The alarm bells are ringing. And they are impossible to ignore. Once again, the National Education Assessment (NEA) 2024 has delivered news that is both hopeful and haunting. Our Grade III students are soaring in English and Mathematics; their steady gains a testament to hard work, ambition, and the pull of global excellence. Amidst these triumphs, lies stagnant, frozen in a state of quiet crisis. This is not just a score. It is a reflection of our language, our culture, our identity, struggling to remain alive in the minds of our youngest citizens.
Officials have rightly observed, “This finding underscores the challenge of balancing proficiency in Dzongkha while also meeting global competencies.” But this is not just policy speak. It is a challenge that strikes at the heart of who we are as a nation.
How do we equip our children to thrive in a rapidly globalizing world without letting them drift away from the language that carries our history, values, and soul? What must be done to reconcile these competing imperatives? Do we intensify Dzongkha instruction at the cost of time devoted to English and Mathematics, or do we seek innovative pedagogies that weave cultural literacy seamlessly with global competencies?
Perhaps the answer lies not in choosing one over the other but in reimagining education itself; by crafting learning experiences that celebrate Dzongkha as a living language, while simultaneously fostering the analytical and communicative skills demanded by the 21st century.
The solution demands more than routine effort. It calls for vision, creativity, and unflinching courage. We must probe deeply, with honesty and rigor, to uncover the barriers that prevent our children from mastering what they ought to know. What unseen forces – be they curricular gaps, teaching methods, societal pressures, or a lack of engagement – are holding them back? Only by identifying these obstacles can we design interventions that are precise, effective, and transformative.
Understanding the reasons behind our students’ limitations is the first, indispensable step toward ensuring that every child is equipped not merely to survive in the world, but to thrive in it – grounded in their heritage while fully prepared for the challenges and opportunities of a rapidly changing global landscape.
Additionally, we need educators who are willing to innovate, policymakers who dare to act boldly, and a society that values both tradition and progress.
The crossroads loom, unforgiving and absolute. One path offers global proficiency, but a future in which our children know the world but forget their own. The other clings to our cultural and linguistic heritage, guarding the essence of Bhutan, yet risks leaving them unarmed against the tides of a fast-moving, unforgiving world. Bhutan cannot choose between survival and relevance.

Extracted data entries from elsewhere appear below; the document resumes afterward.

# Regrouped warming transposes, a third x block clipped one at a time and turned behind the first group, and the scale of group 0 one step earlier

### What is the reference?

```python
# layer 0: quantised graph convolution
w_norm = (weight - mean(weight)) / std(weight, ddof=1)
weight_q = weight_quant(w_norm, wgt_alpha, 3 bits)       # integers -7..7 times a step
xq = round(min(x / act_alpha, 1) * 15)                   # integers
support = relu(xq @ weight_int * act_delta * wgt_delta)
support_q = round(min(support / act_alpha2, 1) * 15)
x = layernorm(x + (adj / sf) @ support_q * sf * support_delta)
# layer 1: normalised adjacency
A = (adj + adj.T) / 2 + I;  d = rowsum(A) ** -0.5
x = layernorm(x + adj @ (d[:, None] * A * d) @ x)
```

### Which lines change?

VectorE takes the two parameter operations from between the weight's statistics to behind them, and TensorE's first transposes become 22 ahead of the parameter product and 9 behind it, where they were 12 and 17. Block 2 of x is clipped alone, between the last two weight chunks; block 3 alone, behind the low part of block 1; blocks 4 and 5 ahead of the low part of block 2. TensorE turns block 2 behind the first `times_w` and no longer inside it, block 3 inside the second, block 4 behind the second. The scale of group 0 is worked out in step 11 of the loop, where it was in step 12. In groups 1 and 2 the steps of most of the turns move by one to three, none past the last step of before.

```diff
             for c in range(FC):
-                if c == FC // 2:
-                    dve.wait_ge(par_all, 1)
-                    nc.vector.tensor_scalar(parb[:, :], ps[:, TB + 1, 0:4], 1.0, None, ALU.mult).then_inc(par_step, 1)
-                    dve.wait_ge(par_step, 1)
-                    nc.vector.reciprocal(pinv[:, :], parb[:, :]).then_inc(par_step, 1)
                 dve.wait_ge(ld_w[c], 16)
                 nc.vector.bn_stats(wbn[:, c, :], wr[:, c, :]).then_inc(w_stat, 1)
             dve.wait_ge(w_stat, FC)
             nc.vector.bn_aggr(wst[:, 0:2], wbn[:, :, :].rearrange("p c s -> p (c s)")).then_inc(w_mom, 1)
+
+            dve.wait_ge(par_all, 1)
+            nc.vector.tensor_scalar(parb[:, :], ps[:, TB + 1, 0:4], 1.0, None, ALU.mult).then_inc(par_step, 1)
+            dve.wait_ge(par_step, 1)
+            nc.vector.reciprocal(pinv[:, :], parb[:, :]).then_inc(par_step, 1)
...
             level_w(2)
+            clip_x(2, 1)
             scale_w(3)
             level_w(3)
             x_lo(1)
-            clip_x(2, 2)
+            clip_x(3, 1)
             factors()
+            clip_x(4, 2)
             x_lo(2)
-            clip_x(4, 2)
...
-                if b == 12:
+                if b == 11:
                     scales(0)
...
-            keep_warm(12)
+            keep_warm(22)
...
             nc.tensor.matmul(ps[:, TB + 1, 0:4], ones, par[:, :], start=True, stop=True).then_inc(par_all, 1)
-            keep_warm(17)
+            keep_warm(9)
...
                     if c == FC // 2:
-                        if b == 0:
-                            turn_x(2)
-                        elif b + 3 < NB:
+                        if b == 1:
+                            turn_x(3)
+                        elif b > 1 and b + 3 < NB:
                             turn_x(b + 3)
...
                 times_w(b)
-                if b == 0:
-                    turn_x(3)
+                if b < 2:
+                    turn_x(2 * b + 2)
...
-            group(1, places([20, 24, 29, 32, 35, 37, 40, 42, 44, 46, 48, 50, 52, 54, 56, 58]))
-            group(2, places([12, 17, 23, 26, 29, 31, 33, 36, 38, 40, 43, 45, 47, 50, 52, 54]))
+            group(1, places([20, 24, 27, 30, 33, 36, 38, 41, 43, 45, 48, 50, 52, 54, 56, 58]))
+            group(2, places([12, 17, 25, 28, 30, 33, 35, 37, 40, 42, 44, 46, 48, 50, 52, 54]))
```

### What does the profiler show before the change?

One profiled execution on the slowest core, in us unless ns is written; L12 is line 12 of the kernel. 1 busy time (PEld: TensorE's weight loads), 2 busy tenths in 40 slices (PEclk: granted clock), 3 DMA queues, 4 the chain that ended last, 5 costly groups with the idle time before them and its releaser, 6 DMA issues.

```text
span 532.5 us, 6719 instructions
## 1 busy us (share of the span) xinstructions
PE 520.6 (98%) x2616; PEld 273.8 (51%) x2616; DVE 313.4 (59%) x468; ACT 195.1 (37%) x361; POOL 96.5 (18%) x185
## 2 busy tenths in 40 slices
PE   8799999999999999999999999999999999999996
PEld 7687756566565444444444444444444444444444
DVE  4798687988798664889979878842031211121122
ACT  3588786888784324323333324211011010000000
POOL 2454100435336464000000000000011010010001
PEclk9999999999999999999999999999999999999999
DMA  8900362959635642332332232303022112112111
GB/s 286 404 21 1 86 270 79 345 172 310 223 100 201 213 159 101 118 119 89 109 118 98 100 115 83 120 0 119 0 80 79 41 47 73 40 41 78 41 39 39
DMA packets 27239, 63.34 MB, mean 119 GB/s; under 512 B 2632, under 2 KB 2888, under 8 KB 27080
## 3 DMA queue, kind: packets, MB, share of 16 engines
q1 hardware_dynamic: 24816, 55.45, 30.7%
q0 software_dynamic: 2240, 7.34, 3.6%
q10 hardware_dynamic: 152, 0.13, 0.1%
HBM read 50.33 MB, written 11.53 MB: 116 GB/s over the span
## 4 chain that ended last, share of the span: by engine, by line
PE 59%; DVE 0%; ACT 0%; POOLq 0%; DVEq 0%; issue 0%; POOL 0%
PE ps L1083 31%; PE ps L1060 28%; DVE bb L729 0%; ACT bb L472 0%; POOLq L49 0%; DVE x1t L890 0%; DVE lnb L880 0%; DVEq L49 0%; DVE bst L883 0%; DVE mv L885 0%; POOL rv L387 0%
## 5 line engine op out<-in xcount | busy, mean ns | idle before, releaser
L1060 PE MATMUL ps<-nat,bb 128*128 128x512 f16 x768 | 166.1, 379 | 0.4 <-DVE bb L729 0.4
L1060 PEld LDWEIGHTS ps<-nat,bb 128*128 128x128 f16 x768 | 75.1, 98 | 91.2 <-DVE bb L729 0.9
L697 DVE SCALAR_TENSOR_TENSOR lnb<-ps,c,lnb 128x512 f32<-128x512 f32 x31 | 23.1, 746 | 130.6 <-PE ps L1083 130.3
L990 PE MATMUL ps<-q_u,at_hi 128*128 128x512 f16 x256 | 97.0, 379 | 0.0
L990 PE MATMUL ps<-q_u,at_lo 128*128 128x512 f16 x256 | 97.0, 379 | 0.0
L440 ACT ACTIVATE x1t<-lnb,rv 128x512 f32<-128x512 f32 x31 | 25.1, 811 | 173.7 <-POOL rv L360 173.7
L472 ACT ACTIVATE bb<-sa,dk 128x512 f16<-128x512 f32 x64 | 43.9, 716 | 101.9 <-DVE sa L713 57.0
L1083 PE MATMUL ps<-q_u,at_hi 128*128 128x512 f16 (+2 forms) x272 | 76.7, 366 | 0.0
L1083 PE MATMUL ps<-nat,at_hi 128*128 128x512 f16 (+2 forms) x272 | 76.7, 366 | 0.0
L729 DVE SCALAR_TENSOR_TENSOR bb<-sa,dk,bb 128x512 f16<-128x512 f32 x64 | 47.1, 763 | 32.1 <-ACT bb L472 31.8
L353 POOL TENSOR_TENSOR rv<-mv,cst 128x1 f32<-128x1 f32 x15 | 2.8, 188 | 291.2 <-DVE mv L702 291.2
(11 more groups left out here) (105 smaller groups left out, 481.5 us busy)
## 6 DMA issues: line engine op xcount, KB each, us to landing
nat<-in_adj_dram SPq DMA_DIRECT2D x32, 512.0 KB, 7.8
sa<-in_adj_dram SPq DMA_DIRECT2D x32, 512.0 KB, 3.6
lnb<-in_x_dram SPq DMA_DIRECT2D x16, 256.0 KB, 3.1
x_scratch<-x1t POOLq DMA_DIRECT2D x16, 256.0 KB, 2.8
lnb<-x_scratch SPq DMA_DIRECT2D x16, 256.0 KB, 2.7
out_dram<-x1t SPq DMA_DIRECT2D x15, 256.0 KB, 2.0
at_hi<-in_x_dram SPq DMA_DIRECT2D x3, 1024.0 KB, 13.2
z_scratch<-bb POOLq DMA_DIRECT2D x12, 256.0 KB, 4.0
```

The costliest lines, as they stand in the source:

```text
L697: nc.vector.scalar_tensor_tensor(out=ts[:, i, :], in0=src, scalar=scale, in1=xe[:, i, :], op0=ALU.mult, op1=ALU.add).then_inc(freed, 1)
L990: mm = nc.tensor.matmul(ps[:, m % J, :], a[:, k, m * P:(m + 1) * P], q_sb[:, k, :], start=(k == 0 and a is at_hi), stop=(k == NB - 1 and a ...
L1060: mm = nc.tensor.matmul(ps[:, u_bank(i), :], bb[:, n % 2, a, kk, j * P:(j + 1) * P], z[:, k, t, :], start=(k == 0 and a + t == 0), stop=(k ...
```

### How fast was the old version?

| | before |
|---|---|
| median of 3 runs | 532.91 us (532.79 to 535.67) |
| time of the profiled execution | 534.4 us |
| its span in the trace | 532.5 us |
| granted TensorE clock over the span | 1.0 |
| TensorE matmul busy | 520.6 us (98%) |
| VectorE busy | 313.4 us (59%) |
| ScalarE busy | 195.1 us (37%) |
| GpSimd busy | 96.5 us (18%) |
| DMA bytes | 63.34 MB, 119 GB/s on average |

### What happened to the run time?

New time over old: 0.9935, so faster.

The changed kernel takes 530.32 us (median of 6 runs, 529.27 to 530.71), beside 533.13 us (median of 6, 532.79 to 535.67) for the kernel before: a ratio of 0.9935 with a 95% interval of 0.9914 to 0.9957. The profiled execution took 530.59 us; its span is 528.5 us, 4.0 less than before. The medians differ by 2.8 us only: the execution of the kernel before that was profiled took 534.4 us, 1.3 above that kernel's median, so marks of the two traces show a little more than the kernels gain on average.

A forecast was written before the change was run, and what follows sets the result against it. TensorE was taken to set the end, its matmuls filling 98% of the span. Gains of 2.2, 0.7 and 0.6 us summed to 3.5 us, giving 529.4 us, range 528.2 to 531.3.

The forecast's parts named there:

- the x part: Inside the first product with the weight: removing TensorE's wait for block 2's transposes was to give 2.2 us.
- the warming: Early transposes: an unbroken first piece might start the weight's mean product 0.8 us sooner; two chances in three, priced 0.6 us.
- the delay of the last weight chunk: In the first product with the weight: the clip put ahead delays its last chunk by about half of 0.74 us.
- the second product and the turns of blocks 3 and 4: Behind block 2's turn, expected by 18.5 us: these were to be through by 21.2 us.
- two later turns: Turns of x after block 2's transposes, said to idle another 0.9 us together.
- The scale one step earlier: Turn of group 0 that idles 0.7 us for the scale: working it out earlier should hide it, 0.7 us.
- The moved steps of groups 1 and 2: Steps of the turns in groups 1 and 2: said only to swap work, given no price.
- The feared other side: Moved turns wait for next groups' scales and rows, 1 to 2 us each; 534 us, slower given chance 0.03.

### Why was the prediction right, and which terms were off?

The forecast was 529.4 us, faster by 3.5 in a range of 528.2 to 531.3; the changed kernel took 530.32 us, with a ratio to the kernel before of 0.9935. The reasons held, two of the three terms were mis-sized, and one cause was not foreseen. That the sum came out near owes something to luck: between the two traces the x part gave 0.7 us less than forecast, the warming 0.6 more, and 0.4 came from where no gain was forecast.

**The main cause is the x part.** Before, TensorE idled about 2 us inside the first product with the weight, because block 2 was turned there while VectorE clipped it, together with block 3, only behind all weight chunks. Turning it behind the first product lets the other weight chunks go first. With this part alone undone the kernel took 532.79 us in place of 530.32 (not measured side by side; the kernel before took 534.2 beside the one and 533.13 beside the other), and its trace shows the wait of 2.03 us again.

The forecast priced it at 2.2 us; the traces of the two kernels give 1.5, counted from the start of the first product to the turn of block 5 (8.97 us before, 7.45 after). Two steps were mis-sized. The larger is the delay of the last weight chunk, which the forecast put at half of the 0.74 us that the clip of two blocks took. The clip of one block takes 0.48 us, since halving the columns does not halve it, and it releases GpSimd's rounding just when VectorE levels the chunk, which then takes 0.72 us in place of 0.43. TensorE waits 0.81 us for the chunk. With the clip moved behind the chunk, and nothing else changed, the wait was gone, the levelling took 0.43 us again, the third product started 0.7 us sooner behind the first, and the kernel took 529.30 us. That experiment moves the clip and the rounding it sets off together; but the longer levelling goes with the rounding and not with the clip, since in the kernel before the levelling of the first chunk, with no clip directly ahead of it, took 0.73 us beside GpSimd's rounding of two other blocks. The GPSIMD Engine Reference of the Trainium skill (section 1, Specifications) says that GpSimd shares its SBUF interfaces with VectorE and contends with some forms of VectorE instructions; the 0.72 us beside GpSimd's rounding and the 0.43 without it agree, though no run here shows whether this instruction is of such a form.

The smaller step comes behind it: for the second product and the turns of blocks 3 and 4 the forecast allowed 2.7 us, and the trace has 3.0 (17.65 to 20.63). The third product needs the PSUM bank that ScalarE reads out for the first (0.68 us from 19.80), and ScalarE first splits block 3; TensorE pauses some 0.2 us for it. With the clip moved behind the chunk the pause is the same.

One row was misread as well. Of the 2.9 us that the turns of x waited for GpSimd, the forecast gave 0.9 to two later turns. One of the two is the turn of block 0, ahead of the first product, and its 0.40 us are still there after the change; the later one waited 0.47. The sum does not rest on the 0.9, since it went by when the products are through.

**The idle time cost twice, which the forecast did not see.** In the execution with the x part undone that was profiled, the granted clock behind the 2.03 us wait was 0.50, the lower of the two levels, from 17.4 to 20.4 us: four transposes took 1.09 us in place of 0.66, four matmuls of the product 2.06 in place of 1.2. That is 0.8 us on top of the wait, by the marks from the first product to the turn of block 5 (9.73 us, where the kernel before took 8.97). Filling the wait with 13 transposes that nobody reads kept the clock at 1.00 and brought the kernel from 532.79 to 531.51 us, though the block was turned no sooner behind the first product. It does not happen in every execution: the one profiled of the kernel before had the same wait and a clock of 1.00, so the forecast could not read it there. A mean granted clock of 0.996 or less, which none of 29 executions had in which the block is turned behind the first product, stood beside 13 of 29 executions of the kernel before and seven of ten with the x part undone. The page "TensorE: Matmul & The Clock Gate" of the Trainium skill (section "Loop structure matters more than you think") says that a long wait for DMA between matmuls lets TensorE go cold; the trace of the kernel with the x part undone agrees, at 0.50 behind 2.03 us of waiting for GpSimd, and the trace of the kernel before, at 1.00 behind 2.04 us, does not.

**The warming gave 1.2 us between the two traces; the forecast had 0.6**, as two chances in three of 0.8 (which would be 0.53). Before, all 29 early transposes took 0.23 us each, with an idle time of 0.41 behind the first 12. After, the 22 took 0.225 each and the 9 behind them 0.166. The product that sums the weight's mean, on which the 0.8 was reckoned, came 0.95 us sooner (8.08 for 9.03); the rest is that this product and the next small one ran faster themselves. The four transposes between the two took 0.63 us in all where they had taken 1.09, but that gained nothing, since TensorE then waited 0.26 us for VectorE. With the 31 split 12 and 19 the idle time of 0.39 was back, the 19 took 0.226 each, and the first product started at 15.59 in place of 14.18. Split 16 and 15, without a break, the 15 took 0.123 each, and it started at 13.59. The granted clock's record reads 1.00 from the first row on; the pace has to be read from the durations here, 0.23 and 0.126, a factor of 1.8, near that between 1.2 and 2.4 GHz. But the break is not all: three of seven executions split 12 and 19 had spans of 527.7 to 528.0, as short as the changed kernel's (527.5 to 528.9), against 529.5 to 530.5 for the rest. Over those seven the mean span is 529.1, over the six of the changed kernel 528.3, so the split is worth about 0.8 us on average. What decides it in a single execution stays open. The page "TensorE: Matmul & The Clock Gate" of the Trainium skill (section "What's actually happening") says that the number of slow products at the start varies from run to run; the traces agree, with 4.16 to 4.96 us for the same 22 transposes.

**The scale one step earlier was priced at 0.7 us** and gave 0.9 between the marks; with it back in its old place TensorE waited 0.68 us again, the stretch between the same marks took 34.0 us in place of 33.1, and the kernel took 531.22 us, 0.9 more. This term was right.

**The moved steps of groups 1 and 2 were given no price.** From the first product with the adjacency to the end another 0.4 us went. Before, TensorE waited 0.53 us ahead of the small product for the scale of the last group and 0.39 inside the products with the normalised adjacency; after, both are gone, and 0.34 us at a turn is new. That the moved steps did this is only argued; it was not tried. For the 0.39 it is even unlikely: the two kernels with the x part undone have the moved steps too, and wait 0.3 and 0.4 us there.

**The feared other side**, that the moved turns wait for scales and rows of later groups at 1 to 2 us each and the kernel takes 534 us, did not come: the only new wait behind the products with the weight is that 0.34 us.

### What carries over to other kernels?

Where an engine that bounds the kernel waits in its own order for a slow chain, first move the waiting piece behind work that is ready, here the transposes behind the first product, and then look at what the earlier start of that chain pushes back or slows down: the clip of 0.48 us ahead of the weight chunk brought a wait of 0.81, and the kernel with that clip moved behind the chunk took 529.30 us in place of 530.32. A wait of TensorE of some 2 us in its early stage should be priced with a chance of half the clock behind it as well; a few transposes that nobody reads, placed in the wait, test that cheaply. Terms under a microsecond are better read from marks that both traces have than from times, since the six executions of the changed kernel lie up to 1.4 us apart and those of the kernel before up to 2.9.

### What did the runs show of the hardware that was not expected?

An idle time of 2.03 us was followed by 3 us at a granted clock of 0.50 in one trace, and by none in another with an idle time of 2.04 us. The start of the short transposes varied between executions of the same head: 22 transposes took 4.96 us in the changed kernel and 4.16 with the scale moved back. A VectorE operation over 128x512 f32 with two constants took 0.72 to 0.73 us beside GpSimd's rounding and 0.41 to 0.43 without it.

We must carve a third path; a path where Dzongkha does not merely survive, but thrives, standing shoulder to shoulder with English and Mathematics; one where tradition is not a chain, nor modernity a threat. We must chase a vision – where our children are fluent in the tongue of their ancestors yet fearless in the language of the world. We must act. We must ignite innovation in our classrooms, breathe life into our heritage, and demand that education be both a shield and a sword, one that protects our roots while preparing our children to conquer every horizon.